On reflection, the marks I assigned on the original report when compared to the recorded comments on LCDR Mueller's performance and my recollection of the officer's performance were harsher than required.   Therefore, I wish to change the marks to more accurately represent the performance of the officer ․

J.A. 45.   The Navy honored Weiss' request to waive the deadline and filed Weiss' supplemental report and cover letter in Mueller's personnel record, alongside the original fitness report.

Mueller next petitioned the Board for Correction of Naval Records (BCNR) to remove the original fitness report from his personnel record and to replace it with the supplemental report, pursuant to the Board's statutory authority “to correct an error or remove an injustice.”  10 U.S.C. § 1552(a)(1).   Mueller argued that the original fitness report “did not fairly reflect a substantially accurate, complete and fair portrayal of [his] performance during the [covered] period.”   J.A. 35.   Although Mueller acknowledged that both the original and supplemental reports were in his personnel record, he contended that “this practice leaves a record that a board member could, and probably would, construe as a flaw in [his] record,” and that the promotion board “would likely surmise from their own experience that the change was at [his] request and even if [the board] did not view [his] prior report, that the prior entry was negative.”   J.A. 37.

On October 18, 2002, the Navy Personnel Command issued an advisory opinion to the BCNR. The opinion noted that the Navy “make[s] provisions for the submission of supplementary material concerning fitness reports so reporting senior[s] may clarify, amend, or correct a report already on file, not replace [it].   The reporting senior has submitted and we have accepted and filed the revised report.”   J.A. 49.   The opinion also stated that “the petitioner has requested the replacement of his fitness report to enhance his opportunities for promotion.   We do not support changes of record to improve [an] officer's opportunity for promotion or career enhancement.”   Id.

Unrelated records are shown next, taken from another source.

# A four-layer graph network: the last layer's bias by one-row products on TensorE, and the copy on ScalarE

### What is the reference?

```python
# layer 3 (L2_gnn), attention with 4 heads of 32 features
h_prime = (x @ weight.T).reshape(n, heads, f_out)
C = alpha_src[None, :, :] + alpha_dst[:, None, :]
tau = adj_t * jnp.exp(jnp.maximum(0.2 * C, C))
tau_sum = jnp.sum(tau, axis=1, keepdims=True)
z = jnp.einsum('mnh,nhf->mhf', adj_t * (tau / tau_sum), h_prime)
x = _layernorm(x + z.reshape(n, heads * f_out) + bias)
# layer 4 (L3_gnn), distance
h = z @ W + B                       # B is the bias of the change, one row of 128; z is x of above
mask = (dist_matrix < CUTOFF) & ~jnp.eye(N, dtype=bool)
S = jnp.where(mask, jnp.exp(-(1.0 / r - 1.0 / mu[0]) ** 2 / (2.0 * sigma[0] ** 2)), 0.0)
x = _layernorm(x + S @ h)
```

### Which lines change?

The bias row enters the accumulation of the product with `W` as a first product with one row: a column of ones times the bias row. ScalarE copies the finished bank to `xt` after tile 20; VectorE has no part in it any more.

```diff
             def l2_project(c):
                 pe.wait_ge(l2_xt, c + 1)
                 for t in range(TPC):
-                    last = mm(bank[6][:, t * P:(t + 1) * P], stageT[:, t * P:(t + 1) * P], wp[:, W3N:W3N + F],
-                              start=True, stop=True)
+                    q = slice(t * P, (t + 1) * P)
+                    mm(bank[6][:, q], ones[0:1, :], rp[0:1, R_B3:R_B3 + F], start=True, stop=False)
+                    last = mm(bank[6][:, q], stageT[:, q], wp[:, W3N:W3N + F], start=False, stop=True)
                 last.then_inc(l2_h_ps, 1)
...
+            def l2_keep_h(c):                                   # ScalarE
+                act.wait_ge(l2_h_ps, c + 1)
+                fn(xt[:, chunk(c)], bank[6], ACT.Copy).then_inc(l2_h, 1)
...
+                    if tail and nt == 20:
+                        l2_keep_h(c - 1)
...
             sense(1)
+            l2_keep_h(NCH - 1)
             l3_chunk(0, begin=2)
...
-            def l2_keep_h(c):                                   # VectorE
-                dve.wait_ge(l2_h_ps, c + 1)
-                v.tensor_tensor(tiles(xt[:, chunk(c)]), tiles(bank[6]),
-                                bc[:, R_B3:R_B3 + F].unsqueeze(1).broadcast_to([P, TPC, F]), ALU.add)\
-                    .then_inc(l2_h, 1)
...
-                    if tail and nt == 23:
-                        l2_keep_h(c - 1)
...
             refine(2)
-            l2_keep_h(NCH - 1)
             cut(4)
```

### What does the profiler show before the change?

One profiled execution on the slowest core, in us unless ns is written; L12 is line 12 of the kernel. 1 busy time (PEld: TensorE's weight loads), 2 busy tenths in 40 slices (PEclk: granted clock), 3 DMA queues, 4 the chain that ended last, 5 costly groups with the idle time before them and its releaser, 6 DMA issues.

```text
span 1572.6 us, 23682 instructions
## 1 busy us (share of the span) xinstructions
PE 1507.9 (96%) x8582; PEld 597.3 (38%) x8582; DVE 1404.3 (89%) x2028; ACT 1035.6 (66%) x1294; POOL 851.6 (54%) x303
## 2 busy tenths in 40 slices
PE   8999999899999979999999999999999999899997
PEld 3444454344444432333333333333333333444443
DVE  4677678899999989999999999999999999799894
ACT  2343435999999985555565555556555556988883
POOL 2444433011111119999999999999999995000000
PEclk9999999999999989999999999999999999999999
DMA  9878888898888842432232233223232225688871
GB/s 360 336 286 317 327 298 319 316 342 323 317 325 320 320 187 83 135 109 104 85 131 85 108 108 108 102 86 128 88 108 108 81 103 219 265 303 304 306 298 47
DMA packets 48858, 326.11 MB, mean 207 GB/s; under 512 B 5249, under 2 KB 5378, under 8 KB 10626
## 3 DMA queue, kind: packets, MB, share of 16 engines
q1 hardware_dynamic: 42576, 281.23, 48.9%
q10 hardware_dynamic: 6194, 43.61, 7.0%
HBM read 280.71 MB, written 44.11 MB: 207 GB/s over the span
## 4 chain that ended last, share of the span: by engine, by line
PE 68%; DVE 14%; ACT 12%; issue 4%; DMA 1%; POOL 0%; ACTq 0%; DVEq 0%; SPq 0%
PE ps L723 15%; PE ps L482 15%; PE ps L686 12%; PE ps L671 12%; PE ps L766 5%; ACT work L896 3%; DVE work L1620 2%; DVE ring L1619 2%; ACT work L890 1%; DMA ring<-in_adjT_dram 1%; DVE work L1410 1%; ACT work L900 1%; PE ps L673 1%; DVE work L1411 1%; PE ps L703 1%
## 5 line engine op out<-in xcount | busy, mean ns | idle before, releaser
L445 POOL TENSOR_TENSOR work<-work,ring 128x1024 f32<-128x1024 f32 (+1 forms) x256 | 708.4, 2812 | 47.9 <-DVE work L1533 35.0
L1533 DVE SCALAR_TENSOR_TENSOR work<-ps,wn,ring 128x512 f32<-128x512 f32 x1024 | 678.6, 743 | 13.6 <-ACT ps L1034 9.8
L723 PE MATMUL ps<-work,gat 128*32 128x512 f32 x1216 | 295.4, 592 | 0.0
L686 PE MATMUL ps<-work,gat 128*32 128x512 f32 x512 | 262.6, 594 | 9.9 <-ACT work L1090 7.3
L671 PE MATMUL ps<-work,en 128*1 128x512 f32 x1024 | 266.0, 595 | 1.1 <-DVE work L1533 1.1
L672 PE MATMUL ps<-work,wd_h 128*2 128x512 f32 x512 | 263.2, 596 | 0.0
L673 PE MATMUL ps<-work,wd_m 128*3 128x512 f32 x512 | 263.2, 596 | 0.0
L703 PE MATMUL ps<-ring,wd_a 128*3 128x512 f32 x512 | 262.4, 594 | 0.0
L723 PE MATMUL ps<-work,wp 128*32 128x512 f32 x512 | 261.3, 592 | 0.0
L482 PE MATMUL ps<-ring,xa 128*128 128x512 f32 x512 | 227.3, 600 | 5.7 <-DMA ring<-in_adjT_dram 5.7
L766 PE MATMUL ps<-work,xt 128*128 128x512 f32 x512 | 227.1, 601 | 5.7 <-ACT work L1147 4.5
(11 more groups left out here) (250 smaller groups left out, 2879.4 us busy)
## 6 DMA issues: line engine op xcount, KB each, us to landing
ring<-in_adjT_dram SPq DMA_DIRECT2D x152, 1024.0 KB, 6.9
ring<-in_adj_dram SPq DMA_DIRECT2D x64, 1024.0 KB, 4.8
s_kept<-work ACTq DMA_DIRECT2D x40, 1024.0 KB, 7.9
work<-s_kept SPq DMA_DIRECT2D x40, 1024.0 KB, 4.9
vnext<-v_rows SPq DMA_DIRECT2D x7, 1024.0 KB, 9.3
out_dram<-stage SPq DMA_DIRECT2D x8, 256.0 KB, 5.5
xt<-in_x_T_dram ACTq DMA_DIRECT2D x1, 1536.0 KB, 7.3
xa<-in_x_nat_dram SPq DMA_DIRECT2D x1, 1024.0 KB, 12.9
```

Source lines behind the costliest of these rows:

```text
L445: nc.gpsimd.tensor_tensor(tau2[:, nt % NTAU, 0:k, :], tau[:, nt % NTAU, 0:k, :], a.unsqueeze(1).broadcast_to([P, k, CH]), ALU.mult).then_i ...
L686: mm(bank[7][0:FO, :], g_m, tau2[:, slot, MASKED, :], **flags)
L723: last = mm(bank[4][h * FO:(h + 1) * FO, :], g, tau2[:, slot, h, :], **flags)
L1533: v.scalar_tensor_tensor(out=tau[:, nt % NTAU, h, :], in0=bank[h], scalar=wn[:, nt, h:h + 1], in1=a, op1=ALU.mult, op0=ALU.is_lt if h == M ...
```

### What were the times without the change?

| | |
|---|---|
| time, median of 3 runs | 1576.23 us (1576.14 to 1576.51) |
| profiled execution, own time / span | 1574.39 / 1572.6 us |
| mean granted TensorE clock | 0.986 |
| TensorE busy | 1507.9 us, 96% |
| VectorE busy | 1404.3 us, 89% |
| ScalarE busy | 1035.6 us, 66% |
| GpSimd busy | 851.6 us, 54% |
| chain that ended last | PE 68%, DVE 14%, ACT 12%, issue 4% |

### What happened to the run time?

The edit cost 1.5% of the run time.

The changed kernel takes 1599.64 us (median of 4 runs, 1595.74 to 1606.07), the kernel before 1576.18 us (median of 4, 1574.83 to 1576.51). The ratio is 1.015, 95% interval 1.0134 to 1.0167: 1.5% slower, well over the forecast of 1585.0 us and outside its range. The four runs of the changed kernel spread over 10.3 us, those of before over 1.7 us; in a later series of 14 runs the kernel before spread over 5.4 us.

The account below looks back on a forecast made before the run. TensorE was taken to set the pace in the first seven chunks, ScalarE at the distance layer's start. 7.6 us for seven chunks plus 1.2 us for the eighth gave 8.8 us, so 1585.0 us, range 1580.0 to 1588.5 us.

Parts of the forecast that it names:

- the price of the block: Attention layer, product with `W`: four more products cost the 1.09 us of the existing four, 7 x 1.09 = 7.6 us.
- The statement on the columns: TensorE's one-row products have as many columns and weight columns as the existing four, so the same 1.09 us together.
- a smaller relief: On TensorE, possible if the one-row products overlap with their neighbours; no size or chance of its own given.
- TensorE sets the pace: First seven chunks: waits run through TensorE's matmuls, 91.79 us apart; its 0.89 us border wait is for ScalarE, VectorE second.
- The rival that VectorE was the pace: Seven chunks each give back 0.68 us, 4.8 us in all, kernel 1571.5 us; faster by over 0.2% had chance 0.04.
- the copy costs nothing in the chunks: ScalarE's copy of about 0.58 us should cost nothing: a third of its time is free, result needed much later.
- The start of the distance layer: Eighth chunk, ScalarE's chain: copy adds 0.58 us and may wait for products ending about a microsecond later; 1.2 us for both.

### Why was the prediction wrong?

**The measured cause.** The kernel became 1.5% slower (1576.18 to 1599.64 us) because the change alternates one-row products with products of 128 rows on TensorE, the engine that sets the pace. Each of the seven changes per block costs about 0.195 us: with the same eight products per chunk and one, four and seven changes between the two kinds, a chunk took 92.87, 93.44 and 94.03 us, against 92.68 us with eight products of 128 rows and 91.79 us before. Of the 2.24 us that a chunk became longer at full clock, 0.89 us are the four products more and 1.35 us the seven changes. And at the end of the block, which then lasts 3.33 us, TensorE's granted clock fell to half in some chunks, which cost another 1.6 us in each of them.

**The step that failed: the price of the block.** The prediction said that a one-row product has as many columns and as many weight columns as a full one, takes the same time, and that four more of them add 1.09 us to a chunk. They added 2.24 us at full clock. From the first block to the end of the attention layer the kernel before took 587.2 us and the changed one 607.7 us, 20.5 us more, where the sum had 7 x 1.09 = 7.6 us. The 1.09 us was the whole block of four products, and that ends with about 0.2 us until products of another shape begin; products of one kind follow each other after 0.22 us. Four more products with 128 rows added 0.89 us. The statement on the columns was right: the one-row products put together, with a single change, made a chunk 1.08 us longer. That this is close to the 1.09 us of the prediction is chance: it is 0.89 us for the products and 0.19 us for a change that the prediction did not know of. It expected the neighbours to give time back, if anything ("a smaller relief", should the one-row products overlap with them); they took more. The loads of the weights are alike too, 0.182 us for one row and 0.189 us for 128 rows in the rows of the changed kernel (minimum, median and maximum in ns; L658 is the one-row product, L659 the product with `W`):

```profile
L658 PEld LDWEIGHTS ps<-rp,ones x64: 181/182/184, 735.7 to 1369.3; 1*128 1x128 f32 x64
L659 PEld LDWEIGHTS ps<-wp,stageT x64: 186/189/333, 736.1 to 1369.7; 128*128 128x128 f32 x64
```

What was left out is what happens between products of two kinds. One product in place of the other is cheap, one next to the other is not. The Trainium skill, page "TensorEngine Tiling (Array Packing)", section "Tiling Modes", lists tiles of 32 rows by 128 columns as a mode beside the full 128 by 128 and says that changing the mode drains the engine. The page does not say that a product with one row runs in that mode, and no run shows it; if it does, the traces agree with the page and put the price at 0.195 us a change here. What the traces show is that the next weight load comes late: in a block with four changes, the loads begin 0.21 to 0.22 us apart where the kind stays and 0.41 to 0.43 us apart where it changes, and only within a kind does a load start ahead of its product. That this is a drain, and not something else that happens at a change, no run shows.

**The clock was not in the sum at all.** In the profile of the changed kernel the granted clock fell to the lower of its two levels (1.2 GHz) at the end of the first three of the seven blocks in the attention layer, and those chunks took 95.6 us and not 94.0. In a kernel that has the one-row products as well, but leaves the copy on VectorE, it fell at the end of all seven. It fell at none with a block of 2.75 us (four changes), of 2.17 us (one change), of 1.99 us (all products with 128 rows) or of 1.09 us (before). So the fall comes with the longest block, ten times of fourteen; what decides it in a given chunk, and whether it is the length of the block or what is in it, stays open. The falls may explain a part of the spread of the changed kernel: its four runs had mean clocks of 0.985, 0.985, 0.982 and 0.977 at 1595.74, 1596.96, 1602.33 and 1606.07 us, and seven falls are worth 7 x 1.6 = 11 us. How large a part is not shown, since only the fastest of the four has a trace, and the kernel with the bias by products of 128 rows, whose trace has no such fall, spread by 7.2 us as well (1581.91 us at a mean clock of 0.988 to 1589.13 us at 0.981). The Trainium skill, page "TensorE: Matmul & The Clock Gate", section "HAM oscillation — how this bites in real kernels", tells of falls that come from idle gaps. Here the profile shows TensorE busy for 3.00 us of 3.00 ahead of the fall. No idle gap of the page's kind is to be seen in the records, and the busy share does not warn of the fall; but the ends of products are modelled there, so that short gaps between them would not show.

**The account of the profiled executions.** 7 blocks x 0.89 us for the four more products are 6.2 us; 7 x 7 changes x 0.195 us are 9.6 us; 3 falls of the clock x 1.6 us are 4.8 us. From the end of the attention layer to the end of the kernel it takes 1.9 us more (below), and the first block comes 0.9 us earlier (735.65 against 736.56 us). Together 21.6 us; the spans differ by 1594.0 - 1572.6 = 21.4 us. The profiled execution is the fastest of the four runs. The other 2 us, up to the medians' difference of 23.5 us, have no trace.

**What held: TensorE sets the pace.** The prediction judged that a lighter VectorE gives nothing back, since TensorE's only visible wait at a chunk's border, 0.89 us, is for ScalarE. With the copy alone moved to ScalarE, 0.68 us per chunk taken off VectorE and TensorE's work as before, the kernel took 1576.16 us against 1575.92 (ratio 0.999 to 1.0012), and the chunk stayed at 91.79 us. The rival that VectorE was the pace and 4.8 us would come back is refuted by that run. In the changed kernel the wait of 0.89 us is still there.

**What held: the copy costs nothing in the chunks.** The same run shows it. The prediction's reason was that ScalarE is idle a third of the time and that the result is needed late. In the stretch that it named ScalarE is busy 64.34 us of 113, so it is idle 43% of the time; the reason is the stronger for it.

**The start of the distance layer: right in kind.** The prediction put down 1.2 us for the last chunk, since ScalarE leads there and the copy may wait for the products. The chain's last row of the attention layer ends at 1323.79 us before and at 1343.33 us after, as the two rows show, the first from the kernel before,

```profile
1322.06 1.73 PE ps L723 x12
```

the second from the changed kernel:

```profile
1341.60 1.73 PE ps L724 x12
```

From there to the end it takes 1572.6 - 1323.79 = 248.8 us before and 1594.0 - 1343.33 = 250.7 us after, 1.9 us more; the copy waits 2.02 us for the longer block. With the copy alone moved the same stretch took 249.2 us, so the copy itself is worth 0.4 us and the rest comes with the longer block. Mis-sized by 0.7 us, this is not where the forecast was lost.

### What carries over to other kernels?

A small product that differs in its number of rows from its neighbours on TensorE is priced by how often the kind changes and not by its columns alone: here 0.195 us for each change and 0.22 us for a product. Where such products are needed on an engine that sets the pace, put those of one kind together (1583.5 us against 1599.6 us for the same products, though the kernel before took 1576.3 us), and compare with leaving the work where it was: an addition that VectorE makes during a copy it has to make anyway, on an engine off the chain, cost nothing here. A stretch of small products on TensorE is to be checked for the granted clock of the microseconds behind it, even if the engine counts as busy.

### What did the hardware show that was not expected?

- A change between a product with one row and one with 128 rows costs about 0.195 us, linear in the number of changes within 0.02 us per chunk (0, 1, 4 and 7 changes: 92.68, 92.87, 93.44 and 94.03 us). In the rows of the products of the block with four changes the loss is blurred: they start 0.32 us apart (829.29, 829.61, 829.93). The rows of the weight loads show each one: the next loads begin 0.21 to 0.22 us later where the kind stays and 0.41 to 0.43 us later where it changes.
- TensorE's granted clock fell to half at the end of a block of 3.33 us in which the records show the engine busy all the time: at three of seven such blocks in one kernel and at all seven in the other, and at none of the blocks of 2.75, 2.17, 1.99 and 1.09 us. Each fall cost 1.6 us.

The opinion concluded that Mueller did “not prove the [original fitness report] to be unjust or in error,” id., and recommended that Mueller's “record remain unchanged,” J.A. 50.

Concurring “with the comments contained in the advisory opinion,” the BCNR denied Mueller's petition on January 21, 2003.   J.A. 64.   Because it was “unable to find specific information to justify the reporting senior's revision of [Mueller's] evaluation,” the BCNR concluded that “the evidence submitted was insufficient to establish the existence of probable material error or injustice.”  Id.

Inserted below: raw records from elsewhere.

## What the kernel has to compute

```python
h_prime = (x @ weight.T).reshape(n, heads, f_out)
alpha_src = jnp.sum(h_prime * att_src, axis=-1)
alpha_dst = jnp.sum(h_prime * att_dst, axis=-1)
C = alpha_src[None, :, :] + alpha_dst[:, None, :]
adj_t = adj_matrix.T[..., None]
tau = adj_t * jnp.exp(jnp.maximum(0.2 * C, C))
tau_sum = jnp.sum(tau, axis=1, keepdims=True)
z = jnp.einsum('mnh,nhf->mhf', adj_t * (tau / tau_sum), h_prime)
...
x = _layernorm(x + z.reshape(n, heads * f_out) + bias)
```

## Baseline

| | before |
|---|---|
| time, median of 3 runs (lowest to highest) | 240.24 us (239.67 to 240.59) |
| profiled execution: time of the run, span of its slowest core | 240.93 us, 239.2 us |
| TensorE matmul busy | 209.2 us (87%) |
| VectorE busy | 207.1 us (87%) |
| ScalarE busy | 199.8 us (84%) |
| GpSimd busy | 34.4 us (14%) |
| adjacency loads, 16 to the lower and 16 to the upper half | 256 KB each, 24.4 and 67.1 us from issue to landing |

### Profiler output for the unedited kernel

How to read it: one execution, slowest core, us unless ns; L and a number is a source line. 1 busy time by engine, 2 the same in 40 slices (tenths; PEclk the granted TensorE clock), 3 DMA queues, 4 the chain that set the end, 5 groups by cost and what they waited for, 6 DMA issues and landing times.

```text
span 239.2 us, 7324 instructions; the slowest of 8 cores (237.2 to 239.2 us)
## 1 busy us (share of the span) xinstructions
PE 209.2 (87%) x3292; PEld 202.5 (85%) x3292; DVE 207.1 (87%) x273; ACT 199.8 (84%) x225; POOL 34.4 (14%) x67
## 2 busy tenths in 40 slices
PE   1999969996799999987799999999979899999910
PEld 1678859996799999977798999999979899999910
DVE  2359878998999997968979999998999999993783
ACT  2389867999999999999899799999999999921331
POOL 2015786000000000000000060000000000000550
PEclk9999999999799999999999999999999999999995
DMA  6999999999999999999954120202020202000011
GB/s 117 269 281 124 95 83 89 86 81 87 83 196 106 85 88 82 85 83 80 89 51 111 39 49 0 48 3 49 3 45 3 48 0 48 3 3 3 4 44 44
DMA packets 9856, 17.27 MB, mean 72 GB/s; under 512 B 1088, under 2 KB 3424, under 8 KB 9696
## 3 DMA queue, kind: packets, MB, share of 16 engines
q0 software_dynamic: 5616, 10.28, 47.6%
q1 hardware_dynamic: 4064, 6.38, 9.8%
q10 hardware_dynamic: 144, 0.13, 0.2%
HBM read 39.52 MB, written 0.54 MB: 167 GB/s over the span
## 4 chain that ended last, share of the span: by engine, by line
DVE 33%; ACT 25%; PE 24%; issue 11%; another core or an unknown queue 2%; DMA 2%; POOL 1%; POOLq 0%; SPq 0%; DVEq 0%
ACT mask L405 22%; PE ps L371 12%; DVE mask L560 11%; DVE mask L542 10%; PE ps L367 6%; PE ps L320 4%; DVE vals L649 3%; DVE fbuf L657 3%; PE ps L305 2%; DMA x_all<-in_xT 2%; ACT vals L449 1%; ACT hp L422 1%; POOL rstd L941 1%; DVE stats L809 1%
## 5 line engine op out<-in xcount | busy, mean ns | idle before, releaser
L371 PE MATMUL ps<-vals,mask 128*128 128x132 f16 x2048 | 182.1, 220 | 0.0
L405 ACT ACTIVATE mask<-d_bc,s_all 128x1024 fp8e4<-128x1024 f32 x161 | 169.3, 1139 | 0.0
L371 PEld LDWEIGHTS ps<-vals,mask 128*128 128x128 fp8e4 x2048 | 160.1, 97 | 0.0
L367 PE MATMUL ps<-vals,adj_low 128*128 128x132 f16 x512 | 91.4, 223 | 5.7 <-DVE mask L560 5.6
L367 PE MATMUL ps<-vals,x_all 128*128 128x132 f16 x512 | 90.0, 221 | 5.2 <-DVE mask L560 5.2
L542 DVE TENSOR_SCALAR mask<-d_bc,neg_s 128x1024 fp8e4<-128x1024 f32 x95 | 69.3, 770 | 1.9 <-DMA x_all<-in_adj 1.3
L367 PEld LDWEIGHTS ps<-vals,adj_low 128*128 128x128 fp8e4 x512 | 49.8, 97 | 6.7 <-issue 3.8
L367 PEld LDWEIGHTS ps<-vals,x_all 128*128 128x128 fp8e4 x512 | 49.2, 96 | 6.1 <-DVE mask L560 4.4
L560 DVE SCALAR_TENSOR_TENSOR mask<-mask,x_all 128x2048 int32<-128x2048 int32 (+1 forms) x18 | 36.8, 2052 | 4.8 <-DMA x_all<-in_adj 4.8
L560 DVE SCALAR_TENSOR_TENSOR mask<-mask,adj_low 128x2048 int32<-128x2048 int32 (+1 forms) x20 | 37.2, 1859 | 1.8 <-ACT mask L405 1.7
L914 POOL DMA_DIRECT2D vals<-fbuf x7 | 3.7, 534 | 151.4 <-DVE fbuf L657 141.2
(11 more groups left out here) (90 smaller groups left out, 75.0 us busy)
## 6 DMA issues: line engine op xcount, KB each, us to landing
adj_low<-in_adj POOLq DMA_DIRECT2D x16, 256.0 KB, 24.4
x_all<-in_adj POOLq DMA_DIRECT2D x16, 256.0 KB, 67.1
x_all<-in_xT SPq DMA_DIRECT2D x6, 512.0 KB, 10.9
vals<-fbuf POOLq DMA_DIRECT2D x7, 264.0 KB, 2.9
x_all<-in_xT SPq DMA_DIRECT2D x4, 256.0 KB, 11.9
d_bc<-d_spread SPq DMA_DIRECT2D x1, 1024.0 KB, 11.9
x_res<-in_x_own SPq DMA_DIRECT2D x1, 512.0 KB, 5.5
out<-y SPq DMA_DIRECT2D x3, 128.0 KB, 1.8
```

On May 20, 2002, the same day that he petitioned the BCNR to remove the original fitness report from his record, Mueller also petitioned the Secretary of the Navy to convene a special selection board, pursuant to 10 U.S.C. § 628(b), to reconsider the promotion that the FY-02 promotion board had denied him.   As in his petition to the BCNR, Mueller stated that the original fitness report was not accurate.   He also noted that the FY-02 promotion board had not had access to Weiss' supplemental report, which was not submitted until after the FY-02 board made its decision.   Thus, Mueller claimed that the action of the FY-02 board “involved a material error of fact,” and that “the board lacked some material information for consideration.”   J.A. 67;  see 10 U.S.C. § 628(b)(1) (authorizing the Secretary to convene a special selection board if “the action of the promotion board that considered the person ․ involved material error of fact,” or “the board did not have before it for its consideration material information”).

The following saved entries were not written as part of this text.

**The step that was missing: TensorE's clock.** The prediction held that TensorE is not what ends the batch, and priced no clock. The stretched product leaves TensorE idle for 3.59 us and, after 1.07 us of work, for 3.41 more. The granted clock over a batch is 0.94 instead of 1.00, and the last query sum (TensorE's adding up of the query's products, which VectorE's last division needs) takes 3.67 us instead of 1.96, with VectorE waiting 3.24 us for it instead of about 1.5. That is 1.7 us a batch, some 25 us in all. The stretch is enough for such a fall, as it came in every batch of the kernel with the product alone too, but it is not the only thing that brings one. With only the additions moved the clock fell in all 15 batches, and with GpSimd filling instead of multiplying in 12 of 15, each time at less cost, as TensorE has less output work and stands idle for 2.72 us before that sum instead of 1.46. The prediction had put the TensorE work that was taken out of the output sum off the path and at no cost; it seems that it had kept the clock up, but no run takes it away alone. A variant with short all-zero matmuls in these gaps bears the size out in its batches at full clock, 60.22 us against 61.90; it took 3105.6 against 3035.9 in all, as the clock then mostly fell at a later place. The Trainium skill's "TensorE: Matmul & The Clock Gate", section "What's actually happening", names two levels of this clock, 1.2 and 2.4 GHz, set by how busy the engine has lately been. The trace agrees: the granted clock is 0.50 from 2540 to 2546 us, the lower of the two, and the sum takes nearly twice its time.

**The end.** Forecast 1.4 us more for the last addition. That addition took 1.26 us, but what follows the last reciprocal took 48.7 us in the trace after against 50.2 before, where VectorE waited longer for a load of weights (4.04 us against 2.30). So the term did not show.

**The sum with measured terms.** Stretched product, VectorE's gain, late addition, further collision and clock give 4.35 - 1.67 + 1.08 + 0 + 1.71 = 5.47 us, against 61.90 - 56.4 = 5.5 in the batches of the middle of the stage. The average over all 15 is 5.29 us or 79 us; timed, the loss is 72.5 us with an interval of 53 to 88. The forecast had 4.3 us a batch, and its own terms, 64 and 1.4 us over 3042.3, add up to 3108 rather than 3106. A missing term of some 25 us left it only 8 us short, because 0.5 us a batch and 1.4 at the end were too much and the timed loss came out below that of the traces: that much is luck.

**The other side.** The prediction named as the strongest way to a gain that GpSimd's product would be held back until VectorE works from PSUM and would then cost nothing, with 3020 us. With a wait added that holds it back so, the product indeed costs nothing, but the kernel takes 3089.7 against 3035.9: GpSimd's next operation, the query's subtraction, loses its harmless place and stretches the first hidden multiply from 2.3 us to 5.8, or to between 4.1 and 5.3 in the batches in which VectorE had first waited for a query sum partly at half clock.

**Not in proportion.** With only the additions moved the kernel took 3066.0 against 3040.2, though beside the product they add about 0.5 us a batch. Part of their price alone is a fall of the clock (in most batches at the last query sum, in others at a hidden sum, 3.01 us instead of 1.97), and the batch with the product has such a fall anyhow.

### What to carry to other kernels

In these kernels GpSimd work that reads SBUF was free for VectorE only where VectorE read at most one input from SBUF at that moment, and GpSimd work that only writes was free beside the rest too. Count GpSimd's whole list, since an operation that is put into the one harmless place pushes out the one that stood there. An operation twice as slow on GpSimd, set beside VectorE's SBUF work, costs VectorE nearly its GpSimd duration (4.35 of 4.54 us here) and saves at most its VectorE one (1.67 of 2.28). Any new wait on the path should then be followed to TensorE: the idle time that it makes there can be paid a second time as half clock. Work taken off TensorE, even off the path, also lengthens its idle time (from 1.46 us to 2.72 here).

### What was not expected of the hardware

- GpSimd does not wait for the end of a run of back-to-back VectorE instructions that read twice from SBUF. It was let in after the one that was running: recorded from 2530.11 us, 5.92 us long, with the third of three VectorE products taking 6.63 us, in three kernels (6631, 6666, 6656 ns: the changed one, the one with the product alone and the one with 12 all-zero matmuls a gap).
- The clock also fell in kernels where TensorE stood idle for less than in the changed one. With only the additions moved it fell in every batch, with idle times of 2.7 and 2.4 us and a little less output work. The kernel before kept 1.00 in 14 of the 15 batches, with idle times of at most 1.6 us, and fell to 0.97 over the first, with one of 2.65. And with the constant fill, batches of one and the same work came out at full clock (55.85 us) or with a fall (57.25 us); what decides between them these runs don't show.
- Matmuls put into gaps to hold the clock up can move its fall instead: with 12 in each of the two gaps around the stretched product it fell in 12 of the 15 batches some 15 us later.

On January 21, 2003, the Secretary of the Navy denied Mueller's request for an FY-02 special selection board.   The Secretary found that Mueller “did not exercise due diligence” in making sure that his record was complete before the FY-02 promotion board convened.   J.A. 74.   Thus, the Secretary concluded, “a special promotion selection board is not warranted.”  Id.

On January 16, 2004, Mueller submitted a request for reconsideration to the BCNR. The request asked that the Navy both remove the original fitness report from his record and convene “a special selection board for the FY-02 promotion board.”   J.A. 87;  see J.A. 81-87.   In support of his request, Mueller submitted a sworn statement from Admiral Weiss, stating that Weiss submitted the supplemental report “based upon new information that [he] received from both LCDR Mueller and from his direct supervisor,” and that this “new information convinced [him] that the contested original fitness report was inaccurate and needed to be corrected.”   J.A. 88.   Weiss also stated that the “original fitness report contained evaluation information based upon factual inaccuracies.”  Id. Weiss maintained that he “did not submit an amended fitness report simply because it would enhance LCDR Mueller's opportunity for promotion or career,” but rather because he “received new and material evidence concerning LCDR Mueller's performance of duties that convinced [him] the original fitness report was in error at the time it was originally submitted.”  Id.

The BCNR denied Mueller's renewed request to remove the original fitness report from his record, stating that Mueller “provided no new and material evidence or other matter not previously considered,” and noting that Weiss' sworn statement “gives no specific information to explain his decision to give [Mueller] a more favorable evaluation.”   J.A. 108.   The Board also remained unconvinced that Mueller “could not have submitted a letter to [Weiss] before the [FY-02] promotion board met.”   J.A. 109.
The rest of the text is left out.